[Records shown — start]

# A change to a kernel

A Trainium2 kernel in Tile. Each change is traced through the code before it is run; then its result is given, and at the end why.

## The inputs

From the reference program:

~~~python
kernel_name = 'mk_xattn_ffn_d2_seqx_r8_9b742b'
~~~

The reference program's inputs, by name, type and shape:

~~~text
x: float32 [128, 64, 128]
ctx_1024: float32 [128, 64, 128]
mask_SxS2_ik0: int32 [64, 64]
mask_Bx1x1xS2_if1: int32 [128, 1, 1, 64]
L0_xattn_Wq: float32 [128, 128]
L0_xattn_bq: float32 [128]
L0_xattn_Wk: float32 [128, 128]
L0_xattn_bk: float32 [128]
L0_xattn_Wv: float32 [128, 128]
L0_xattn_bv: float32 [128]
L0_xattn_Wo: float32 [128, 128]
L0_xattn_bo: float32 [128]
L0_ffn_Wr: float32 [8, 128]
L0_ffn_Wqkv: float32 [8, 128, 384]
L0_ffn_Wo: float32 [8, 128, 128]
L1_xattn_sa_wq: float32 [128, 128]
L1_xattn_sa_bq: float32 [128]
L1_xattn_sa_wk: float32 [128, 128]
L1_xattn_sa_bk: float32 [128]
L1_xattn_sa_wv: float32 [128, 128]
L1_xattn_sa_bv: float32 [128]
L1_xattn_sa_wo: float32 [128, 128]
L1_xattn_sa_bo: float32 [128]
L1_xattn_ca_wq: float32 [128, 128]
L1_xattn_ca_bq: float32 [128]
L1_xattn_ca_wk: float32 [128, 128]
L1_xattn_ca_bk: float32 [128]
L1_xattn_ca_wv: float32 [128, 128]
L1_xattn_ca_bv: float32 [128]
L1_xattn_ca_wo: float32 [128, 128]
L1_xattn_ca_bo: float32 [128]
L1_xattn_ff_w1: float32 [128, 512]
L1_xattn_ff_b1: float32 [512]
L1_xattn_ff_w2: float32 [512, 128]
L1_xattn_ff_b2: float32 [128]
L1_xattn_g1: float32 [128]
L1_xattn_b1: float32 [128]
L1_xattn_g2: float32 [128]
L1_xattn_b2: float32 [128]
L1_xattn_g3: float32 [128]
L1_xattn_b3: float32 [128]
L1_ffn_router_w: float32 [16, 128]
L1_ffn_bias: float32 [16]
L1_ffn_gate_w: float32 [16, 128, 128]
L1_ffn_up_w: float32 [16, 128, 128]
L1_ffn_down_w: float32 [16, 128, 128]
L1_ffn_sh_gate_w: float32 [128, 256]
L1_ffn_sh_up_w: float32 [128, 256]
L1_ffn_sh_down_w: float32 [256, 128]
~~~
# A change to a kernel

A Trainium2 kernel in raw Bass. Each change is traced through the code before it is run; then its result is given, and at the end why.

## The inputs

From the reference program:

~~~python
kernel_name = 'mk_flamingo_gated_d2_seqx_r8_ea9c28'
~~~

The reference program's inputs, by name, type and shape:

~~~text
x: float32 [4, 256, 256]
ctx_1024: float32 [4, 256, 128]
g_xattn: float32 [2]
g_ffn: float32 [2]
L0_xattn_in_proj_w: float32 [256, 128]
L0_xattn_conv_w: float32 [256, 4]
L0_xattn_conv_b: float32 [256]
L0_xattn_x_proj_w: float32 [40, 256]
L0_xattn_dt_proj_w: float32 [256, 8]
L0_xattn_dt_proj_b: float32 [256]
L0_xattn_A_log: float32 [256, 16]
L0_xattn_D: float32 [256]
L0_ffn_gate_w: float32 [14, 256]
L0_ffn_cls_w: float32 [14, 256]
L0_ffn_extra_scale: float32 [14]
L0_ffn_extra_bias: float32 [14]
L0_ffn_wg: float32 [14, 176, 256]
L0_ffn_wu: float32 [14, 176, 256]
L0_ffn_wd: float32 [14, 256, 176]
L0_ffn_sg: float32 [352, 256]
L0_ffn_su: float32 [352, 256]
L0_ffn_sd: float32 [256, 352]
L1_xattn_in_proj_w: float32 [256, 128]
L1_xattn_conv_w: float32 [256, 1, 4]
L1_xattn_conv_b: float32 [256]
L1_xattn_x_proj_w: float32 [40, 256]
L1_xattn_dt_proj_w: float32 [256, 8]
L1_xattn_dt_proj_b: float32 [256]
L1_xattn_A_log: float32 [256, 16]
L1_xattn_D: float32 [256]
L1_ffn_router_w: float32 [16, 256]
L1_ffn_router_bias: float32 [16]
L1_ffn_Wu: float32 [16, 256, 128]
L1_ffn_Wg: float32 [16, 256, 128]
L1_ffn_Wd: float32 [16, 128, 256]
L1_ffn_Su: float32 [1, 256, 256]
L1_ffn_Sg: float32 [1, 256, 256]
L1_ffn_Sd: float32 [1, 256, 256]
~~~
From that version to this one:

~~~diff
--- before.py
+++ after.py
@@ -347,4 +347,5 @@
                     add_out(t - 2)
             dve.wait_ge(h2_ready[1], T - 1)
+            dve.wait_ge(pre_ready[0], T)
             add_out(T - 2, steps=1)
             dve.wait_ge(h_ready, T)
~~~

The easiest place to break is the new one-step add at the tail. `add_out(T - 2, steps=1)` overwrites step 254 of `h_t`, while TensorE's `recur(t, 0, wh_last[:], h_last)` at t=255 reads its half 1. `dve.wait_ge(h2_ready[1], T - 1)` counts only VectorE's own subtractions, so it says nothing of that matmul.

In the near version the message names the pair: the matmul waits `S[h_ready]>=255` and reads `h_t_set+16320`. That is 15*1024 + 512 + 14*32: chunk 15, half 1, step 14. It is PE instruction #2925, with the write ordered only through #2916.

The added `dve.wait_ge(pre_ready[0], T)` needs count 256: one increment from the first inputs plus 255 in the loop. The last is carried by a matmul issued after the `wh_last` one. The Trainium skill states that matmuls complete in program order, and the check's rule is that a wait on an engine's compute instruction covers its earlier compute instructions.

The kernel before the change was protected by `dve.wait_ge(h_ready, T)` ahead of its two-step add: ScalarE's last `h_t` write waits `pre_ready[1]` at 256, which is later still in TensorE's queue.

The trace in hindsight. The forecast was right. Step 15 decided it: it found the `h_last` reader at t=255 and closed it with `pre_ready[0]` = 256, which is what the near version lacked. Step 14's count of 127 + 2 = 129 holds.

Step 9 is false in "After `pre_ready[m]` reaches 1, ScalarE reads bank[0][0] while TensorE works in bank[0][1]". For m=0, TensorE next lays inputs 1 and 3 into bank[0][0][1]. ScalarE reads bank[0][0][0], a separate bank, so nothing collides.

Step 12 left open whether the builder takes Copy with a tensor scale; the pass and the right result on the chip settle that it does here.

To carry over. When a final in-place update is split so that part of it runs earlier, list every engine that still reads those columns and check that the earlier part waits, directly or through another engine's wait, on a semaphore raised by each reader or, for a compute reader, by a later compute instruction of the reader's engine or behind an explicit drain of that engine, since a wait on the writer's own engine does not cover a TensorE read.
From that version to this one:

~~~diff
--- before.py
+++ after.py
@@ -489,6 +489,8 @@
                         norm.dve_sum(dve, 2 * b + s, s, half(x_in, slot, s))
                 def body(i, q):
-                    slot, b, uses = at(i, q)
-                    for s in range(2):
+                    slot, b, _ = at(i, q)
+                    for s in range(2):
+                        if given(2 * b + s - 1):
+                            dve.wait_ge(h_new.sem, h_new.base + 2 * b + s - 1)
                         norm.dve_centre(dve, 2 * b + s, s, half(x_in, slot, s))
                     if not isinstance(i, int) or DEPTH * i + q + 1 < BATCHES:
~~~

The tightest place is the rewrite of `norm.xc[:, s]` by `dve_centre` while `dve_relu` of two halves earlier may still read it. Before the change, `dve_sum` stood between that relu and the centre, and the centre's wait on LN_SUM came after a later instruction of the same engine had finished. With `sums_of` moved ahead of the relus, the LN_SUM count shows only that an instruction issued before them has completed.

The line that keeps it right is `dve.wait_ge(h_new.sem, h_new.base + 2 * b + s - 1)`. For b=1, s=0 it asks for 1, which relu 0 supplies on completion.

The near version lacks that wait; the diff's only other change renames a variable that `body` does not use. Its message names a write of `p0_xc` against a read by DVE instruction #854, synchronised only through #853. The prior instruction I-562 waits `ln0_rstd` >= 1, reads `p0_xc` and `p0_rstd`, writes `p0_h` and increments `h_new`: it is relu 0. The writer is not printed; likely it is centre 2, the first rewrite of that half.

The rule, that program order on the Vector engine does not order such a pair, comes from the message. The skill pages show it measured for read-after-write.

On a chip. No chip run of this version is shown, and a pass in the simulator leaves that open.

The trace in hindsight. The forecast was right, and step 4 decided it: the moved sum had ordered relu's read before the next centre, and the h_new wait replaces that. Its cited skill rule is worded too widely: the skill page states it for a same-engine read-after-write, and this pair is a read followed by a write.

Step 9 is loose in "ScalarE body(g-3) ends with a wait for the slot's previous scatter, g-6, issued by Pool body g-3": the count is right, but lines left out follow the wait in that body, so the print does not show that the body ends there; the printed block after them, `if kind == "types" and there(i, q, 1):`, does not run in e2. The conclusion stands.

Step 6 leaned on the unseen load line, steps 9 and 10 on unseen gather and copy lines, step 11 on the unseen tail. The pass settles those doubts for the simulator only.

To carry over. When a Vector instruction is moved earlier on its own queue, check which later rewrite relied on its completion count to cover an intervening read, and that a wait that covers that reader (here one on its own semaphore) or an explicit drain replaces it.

[Records shown — finish]

Exercise brief - Look above for the line with "L1_ffn_Sg: float32 [1, 256, 256]" and the line with "In the near". Write out those two lines and all the lines between them, exactly, and no others.

Exercise output -
L1_ffn_Sg: float32 [1, 256, 256]
L1_ffn_Sd: float32 [1, 256, 256]
~~~
From that version to this one:

~~~diff
--- before.py
+++ after.py
@@ -347,4 +347,5 @@
                     add_out(t - 2)
             dve.wait_ge(h2_ready[1], T - 1)
+            dve.wait_ge(pre_ready[0], T)
             add_out(T - 2, steps=1)
             dve.wait_ge(h_ready, T)
~~~

The easiest place to break is the new one-step add at the tail. `add_out(T - 2, steps=1)` overwrites step 254 of `h_t`, while TensorE's `recur(t, 0, wh_last[:], h_last)` at t=255 reads its half 1. `dve.wait_ge(h2_ready[1], T - 1)` counts only VectorE's own subtractions, so it says nothing of that matmul.

In the near version the message names the pair: the matmul waits `S[h_ready]>=255` and reads `h_t_set+16320`. That is 15*1024 + 512 + 14*32: chunk 15, half 1, step 14. It is PE instruction #2925, with the write ordered only through #2916.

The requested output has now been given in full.